Displying tissue segmentation contours


I want to create a report similar to what fMRIprep does. To start, I’d like to display tissue segmentation countours on T1 volume, like this example by fMRIprep. Do I use nilearn to do that?


Yes, you can, taking inspiration from 7. Plotting brain images - Nilearn

Note also the existence of GitHub - neurospin/pypreprocess: Preprocessing scripts for neuro imaging


With Nilearn It doesn’t seem to be possible to display reconstructed white and pial surfaces. Is there any other visualization tool that can be used for that?

Freeview is the classical tool for that.
I’m not sure, but possibly Niivue can do it now.

Thanks! I know about Freeview, I was looking to have some outomatic report generation.
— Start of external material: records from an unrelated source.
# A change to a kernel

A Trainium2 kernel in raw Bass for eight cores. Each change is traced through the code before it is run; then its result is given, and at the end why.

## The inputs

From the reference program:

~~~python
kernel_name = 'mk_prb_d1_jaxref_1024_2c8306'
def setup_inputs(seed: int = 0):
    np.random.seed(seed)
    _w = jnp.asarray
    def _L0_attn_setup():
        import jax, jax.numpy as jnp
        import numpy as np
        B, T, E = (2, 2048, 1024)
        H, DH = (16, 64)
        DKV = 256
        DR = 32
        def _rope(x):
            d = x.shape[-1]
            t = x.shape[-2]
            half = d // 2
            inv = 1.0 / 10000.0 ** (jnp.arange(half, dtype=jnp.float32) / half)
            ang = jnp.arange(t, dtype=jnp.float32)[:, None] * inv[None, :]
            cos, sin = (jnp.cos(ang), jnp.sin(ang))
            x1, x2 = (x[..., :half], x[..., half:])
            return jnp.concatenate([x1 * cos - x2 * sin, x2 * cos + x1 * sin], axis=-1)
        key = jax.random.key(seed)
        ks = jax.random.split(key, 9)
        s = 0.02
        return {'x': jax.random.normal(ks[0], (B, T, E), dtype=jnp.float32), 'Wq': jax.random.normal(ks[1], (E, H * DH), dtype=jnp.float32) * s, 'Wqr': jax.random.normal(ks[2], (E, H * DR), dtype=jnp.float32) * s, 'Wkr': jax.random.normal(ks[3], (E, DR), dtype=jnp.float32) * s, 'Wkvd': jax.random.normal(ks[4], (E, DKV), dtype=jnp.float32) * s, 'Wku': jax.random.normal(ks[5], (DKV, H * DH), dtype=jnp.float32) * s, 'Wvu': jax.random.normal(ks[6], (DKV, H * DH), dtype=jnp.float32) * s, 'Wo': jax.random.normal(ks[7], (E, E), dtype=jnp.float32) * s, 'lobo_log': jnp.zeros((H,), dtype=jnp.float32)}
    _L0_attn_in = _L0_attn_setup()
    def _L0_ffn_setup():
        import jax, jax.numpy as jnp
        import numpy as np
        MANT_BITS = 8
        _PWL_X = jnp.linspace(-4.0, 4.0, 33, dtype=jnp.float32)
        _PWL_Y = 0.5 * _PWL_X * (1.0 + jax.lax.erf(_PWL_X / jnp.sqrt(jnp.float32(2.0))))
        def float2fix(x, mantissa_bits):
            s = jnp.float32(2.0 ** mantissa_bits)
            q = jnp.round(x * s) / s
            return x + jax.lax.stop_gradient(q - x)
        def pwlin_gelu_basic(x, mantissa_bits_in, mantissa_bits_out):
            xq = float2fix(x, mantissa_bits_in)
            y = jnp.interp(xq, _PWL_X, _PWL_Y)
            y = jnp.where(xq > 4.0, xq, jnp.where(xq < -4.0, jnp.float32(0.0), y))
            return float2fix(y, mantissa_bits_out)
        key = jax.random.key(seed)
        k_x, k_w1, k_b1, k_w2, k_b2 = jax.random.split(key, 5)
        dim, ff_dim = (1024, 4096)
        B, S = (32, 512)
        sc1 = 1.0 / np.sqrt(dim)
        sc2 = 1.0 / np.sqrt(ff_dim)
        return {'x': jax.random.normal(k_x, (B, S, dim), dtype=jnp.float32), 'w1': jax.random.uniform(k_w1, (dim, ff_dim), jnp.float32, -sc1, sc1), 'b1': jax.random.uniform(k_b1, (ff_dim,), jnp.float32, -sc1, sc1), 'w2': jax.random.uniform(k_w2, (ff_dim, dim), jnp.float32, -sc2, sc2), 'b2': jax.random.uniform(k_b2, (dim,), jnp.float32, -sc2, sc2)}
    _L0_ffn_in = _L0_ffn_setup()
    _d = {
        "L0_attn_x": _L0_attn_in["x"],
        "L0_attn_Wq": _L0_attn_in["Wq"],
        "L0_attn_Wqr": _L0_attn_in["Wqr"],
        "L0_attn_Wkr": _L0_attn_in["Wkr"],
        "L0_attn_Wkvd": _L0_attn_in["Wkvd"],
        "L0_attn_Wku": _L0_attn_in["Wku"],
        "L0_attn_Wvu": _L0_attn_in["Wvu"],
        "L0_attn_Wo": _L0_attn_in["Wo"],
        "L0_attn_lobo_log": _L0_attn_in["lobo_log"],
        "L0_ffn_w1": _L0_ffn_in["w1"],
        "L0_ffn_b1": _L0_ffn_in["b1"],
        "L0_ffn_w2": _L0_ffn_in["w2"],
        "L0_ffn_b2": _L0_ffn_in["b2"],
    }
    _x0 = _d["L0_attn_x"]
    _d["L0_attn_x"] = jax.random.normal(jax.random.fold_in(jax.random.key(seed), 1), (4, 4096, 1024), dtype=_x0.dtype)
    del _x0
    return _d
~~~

There are at least two ways to show these contour images of the segmentation. The first kind of display is a standard part of visualization in AFNI with the afni and suma GUIs “talking” to each other. The suma GUI shows surfaces, often from FreeSurfer, and the afni GUI shows the surface intersection on the volumetric slices. Here’s an example to get you started on how to automate that.

# start suma surface display
suma -spec std.141.FT_both.spec -sv FT_SurfVol.nii &
# start afni volumetric display
afni -niml -yesplugouts
# tell suma and afni to talk
DriveSuma -com viewer_cont -key 't'
# tell afni to pick specific datasets for underlay and overlay
plugout_drive  -com 'SWITCH_SESSION A.afni'          \
    -com 'OPEN_WINDOW A.axialimage geom=600x600+416+44 \
     ifrac=0.8 opacity=9'                         \
     -com 'OPEN_WINDOW A.sagittalimage geom=+45+430     \
        ifrac=0.8 opacity=9'                         \
     -com 'SWITCH_UNDERLAY FT_SurfVol.nii'                        \
     -com 'SWITCH_OVERLAY strip'                        \
     -com 'SEE_OVERLAY +'                               \
     -com 'SET_DICOM_XYZ -32 24 23'                        \
     -com 'SAVE_JPEG axialimage Saved.jpg'        \


Another way is to compose your own volumetric dataset of contours - edges of the segmentation. You can do that by using the depth distances of each segmentation type and limiting that to just a rim.

3dDepthMap -input aseg.nii.gz -rimify 1 -prefix aseg_rim1.nii.gz

Save that with a similar afni-plugout_drive command as in the previous example or use an @chauffeur_afni command to let that do the driving.


-ulay brain.nii.gz
-olay aseg_rim1.nii.gz
-cbar “ROI_i256”
-func_range 256
-opacity 4
-prefix rimmed_brain
-montx 5 -monty 3
-set_xhairs OFF
-label_mode 1 -label_size 4


Thanks, I will try these out!

As an aside, I am a fan of the difference of gaussian (DoG) method for creating contours. Here are Python, Matlab and native executables for computing DoG. Nice features of DoG are that it enforces closed contours (like contour lines on an altitude map) and it works on 3D not 2D images, so the contour lines are coherent regardless of whether you view them on axial, sagittal or coronal slices.